#### Try it
Say how many lines in the material below hold the word "slowest", and say nothing else.

※

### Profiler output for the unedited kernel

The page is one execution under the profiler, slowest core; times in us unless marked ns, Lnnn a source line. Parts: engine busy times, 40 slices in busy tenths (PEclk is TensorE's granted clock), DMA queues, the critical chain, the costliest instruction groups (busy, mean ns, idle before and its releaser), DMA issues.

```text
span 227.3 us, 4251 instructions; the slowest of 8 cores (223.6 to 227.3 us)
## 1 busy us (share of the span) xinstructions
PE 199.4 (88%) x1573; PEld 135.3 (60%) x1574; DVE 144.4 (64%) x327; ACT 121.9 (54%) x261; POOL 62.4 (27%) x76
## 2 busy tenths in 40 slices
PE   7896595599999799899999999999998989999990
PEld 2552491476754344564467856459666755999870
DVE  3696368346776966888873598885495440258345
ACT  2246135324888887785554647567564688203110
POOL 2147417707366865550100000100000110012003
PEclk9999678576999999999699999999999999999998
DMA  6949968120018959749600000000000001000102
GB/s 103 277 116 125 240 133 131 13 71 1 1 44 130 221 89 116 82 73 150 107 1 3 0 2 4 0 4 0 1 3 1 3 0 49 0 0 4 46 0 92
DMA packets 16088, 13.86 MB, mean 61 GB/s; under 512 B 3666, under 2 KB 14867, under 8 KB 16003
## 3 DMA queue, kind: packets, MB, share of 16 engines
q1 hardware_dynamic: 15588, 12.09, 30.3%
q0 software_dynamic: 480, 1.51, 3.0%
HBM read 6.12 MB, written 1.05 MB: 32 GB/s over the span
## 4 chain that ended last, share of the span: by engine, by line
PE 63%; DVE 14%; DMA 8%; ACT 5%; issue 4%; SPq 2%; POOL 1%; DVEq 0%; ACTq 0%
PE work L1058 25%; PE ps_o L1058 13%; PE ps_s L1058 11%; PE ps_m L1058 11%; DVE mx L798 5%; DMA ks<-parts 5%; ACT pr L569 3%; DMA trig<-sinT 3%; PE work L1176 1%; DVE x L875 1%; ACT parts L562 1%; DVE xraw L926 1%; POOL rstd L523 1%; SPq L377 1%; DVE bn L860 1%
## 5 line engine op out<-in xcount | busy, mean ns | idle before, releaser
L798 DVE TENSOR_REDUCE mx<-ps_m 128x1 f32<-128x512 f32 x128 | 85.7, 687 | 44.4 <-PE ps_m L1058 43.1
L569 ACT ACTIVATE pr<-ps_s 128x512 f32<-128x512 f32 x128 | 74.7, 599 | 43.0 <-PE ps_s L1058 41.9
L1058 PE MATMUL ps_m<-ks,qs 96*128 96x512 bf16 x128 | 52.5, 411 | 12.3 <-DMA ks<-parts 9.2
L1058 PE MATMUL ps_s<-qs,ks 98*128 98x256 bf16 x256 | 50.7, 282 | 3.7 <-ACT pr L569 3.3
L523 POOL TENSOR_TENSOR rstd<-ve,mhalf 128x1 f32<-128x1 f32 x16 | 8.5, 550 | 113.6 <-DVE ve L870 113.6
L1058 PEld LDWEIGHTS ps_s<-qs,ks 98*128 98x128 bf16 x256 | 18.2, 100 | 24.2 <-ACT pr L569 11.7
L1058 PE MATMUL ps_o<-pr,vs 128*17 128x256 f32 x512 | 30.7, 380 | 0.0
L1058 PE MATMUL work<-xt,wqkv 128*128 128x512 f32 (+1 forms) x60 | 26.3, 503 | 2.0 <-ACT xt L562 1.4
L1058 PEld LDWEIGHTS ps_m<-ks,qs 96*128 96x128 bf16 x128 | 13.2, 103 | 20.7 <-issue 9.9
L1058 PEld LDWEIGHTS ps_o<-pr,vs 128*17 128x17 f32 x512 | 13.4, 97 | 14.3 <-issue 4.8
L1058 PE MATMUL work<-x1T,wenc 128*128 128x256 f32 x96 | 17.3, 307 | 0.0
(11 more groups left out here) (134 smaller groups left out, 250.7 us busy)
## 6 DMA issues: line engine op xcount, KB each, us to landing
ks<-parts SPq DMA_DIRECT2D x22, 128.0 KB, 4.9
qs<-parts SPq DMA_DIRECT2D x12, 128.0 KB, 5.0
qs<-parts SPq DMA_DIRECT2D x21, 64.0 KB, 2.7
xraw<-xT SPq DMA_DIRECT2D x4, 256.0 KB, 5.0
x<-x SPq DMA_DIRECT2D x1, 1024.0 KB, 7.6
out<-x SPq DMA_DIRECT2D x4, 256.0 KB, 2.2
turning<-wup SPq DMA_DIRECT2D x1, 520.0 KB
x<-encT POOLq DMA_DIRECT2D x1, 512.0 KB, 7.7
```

※

#### Result of the task
2